Не успеваю понять, как его рука оказывается на тонкой шее. Прекрасные девичьи глаза расширяются, а губы издают хрипловатый полустон.
Она бьётся в его безжалостных руках мелкой птицей, попавшей в губительные сети. Хладнокровно и необдуманно, ледяной мальчик стирает крупицы надежды, забирая последние вздохи.
Глава 31
Крид
Я
Полина Домино
Усмехаюсь вспоминая недавно прочитанный отрывок стиха на страничке знакомой. Сейчас, он словно отражает суть произошедшего.
По раскрытым зонтам тарабанят мелкие капли дождя. За городом ветер завывает сильнее, покачивая макушки деревьев стоящих в нескольких метрах от нас. Он забирается под лёгкие одежды, заставляя дрожать от холода. То ли тело сковывало и изводило в лихорадке совсем иное.
Я смотрю на хмурое небо и серые лица окружающих. Говорят, в черном есть особая магия, но для меня это цвет конца и безнадёжности. А здесь все были в черном.
Небо прекрасно, в отличие от людей. Они даже сейчас умудрились нацепить на себя маски наигранных эмоций: тоска, жалость, сожаление. Они пытаются поддерживать, только возможно ли это? Их души давно мертвы. Погребены за слоями такой же сырой земли, на которой мы стоим.
Ветер раздувается с новой силой заставляя сжиматься и морщится.
Вновь перевожу взгляд к небу, а затем к деревьям, подмечая особый контраст. Они как адское пламя пылают среди окружающей меня бесцветности и тоскливости.
В осени есть особая прелесть, только сегодня всё омрачалось печальными событиями.
— Надо бы Влада проведать, поедешь сегодня со мной? — рядом становится Саша.
— Конечно. Тошно уже смотреть на это шоу. Как он там, кстати?
— Лицо осунулось, в глазах пустота, да что уж там говорить… — пространство пронзают протяжный вопль и всхлипывания. Искренние эмоции наблюдаются лишь у близких, они разрывают душу на части, оставляя в горле тяжёлый ком.
— Терзания съедают его. Кажется он не понимает до конца… Не может смириться.
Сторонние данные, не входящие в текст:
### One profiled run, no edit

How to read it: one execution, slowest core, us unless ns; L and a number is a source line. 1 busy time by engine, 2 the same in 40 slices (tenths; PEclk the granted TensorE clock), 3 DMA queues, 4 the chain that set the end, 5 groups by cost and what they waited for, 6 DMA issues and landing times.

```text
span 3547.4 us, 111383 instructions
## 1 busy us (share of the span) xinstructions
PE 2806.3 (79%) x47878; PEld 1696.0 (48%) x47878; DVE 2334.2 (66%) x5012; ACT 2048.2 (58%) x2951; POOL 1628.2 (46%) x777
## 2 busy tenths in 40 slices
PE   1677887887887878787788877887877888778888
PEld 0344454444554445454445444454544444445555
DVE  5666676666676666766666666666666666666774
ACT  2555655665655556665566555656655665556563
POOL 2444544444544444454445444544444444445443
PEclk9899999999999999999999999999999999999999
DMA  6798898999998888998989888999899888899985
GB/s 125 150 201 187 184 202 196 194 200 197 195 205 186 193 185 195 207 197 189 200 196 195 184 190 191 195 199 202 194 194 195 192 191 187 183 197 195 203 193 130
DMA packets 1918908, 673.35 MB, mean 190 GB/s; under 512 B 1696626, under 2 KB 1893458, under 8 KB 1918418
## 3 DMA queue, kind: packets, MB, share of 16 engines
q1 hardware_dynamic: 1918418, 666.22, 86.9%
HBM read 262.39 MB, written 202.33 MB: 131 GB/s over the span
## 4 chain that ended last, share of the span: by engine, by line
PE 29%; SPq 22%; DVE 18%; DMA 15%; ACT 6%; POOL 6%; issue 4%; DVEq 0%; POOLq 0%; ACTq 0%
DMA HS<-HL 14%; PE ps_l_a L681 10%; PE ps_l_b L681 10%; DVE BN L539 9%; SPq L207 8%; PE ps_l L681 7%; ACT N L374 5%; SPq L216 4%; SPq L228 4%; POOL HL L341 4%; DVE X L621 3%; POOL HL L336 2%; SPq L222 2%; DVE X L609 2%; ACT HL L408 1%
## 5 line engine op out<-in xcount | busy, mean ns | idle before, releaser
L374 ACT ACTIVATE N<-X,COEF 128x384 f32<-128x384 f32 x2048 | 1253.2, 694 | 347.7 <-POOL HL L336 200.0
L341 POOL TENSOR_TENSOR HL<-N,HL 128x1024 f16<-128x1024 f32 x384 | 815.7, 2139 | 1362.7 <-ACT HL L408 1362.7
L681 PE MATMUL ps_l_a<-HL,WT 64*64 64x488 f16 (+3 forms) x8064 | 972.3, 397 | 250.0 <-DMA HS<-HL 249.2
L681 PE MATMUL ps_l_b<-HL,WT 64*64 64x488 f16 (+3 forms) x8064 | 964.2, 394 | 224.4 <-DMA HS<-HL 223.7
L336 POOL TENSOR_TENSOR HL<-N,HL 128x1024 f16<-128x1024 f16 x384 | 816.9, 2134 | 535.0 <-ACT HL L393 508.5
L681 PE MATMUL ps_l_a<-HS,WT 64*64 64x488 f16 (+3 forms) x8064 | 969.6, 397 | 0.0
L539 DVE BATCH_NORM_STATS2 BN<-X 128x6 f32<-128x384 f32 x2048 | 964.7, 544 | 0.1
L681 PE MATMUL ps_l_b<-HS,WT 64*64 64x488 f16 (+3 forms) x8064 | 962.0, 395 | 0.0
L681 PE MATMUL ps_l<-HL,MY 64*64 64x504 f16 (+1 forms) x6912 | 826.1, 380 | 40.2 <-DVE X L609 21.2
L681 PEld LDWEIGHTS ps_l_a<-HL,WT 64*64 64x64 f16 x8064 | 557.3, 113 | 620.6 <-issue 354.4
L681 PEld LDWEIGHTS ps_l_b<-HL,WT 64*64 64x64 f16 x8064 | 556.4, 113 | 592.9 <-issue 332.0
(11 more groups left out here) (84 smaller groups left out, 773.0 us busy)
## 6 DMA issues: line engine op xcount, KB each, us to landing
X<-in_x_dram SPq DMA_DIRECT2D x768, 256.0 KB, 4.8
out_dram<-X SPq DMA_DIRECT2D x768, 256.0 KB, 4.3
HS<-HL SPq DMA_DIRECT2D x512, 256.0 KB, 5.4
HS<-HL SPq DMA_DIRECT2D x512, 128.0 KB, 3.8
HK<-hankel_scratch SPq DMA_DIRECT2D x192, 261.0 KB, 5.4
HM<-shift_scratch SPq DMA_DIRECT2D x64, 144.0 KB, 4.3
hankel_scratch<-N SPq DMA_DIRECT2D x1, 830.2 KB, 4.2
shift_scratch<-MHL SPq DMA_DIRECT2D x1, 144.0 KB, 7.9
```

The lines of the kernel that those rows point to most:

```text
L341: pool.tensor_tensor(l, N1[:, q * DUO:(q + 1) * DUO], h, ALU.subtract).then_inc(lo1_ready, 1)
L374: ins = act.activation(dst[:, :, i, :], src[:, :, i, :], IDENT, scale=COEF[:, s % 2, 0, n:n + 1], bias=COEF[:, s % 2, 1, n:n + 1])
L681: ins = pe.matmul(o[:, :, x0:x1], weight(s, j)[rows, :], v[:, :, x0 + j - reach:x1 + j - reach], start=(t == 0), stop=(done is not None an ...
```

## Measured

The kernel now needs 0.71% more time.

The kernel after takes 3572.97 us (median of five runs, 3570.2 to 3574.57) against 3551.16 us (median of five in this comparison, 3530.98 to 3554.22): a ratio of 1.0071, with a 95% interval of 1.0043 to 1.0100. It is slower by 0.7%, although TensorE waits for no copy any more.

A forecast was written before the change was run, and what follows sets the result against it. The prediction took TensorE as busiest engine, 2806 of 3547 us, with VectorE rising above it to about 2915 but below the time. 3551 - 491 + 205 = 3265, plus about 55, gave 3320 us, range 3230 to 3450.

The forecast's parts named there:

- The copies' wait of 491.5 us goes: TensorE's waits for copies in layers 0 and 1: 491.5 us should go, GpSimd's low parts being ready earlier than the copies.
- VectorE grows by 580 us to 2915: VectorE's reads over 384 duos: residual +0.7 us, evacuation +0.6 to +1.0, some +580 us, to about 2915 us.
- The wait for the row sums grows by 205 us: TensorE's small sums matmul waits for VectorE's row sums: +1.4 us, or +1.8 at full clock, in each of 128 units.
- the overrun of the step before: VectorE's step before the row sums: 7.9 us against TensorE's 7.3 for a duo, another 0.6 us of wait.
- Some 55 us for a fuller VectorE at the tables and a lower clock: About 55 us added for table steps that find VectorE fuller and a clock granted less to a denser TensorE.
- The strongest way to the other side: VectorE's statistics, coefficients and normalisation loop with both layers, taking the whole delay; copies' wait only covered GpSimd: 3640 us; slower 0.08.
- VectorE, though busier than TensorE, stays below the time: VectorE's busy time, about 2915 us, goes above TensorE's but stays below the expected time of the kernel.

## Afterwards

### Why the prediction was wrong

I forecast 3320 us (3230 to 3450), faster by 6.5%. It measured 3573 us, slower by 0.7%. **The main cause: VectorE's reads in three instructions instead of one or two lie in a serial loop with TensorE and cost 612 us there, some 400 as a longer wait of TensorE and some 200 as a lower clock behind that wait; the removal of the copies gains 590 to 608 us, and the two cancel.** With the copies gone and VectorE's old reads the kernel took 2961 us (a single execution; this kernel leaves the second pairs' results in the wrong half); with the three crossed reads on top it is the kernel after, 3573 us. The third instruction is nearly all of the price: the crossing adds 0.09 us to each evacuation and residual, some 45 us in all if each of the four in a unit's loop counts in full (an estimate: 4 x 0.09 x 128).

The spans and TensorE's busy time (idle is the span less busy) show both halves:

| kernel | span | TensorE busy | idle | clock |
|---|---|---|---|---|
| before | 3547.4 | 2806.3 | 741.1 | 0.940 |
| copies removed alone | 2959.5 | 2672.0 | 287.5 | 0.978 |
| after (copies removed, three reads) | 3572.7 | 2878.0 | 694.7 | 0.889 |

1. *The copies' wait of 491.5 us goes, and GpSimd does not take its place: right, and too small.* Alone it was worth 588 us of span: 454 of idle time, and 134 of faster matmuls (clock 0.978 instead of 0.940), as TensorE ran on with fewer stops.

— Это его осознанный выбор. Он ведь…
— Не могу больше. Идём. Сейчас наша поддержка для него важна.
— Согласен.
Мы медлим. Сидим долгое время в машине не решаясь выйти. На самом деле мы ему не нужны. Ему никто не нужен. Одна лишь она. Яна. В ней он видит своё спасение, свою жизнь. Только…
Он готов сидеть в заточении и поглядывать на небо в клеточку. Гнить. Погибать медленно в муках. Ему не нужна свобода. Птица может летать лишь тогда, когда у неё есть крылья, а у него они подрезаны.
Через какое-то время я с Сашкой направляемся к высоким дверям. Нас сопровождают в полнейшем молчании. От стен здания веет тоской и холодом.
— Как у вас с Кристиной? — тишина давит. Задаю вопрос, пока идём по длинному коридору, в котором тускло горит свет.
— Пока хорошо. Она привыкает ко мне.
Я немного в курсе того, что со Смирновой произошло, откуда фобия на прикосновения. Завидую железной выдержке друга. Ему с Кристиной не просто. Это у нас с Верой развивается всё стремительно, а у него как на минном поле, один не верный шаг и ты труп.